Contemplating Science
(spoken by Nimue, scribed by James)
The science I learned at school gave me the impression that the world makes a lot of sense. I had an understanding of a mathematically elegant universe that could be understood if you could get to grips with it. It seemed that everything could be made sense of. This was wrong, and has a lot of implications.
The sense of order in school age science gives the impression of coherence and structure. This makes it easy for some people to believe there must be intelligent design. The mathematically coherent world can seem like an argument for God. Unfortunately, when you dig into it, anything that looks tidy is only tidy because humans have made it so. If there’s a neat line dividing one thing from another, it’s because someone decided to draw it there.

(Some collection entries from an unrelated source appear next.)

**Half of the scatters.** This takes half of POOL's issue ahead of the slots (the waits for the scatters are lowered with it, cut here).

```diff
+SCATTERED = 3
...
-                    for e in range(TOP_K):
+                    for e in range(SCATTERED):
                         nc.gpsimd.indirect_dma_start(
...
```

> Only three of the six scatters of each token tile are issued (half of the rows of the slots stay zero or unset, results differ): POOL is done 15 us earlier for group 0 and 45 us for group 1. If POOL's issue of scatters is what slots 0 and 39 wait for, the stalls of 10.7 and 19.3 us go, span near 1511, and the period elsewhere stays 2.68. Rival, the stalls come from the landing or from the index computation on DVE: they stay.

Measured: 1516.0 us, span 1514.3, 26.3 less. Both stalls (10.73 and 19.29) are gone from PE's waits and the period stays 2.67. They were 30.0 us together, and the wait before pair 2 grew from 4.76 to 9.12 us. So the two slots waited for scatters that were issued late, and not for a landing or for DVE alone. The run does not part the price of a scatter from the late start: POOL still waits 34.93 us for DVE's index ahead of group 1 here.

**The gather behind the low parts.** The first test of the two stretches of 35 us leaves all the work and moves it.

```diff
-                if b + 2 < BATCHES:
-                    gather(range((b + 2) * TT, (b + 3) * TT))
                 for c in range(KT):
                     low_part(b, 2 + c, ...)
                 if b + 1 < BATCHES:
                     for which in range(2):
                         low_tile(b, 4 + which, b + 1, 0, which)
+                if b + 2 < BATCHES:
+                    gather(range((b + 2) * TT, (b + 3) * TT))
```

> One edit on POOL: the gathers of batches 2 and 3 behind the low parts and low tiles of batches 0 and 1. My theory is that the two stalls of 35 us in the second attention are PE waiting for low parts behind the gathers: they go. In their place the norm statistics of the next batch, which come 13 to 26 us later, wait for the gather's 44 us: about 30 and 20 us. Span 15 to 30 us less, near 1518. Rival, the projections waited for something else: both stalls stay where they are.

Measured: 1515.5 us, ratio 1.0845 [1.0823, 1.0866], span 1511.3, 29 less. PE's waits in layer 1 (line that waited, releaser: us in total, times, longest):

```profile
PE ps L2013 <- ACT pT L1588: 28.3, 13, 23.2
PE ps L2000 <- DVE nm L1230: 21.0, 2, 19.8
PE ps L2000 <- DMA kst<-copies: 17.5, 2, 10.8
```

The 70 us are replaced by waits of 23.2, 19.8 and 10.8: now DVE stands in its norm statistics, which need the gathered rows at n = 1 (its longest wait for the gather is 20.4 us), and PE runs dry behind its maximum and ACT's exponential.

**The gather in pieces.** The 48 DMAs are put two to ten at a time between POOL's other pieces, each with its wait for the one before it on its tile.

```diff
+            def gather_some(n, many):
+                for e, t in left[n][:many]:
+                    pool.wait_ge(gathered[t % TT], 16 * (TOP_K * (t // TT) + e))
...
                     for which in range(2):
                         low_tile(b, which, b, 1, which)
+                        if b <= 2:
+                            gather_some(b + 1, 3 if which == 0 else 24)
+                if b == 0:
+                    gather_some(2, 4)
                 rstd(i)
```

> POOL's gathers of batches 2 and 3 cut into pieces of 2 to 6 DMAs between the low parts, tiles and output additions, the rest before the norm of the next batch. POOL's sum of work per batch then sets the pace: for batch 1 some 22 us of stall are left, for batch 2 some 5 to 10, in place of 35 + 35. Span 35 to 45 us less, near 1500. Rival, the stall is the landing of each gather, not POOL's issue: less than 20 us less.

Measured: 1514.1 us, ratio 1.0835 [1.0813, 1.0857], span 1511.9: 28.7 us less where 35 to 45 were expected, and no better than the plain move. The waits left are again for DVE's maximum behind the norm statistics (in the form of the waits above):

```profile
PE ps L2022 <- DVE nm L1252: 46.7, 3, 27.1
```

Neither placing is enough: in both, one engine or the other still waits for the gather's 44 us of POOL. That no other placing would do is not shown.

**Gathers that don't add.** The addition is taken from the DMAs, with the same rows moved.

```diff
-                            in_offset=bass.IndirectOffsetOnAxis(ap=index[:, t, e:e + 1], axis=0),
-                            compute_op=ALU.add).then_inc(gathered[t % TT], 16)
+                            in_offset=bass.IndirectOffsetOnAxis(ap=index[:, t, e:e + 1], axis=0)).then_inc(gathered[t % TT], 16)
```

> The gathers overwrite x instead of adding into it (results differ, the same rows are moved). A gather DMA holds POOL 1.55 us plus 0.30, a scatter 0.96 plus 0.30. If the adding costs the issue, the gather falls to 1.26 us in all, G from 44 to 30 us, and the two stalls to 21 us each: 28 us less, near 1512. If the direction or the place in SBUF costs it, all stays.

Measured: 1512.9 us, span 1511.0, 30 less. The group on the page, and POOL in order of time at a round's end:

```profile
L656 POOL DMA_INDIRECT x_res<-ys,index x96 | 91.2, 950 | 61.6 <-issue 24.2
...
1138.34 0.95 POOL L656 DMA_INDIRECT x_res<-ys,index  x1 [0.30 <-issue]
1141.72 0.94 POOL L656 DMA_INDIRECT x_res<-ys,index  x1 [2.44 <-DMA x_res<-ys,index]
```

The further you get into actual science, the less tidy it looks, and the more things we cannot properly explain.
To make any kind of sense of the universe, we need to draw those lines, invent classifications, put things in boxes. We tell ourselves the most useful stories we can, but life is always messier than our ways of thinking about it. Gender is a good case in point here. that XX and XY biology most people encounter at school, is by no means the whole story. Biological gender is far more complicated than most people realise, and that lack of knowledge fuels misinformed political decisions.
Science is never separate from politics. It is always informed by culture. The questions we ask, the research that gets funding, the papers that get published, and the results that translate into headline news are not neutral. It isn’t morally neutral, or culturally neutral. The science we learn about at school tends not to include the history of why that research was done, and that can make a big difference. It also means that many people don’t grasp what science in action looks like, and we saw that play out in responses to covid. When you think science will give you certainty, scientific caution can feed conspiracy theories.
There’s always more to learn. I think the main thing is to know that. It’s when we mistake our ignorance for certain knowlege that we tend to get into trouble.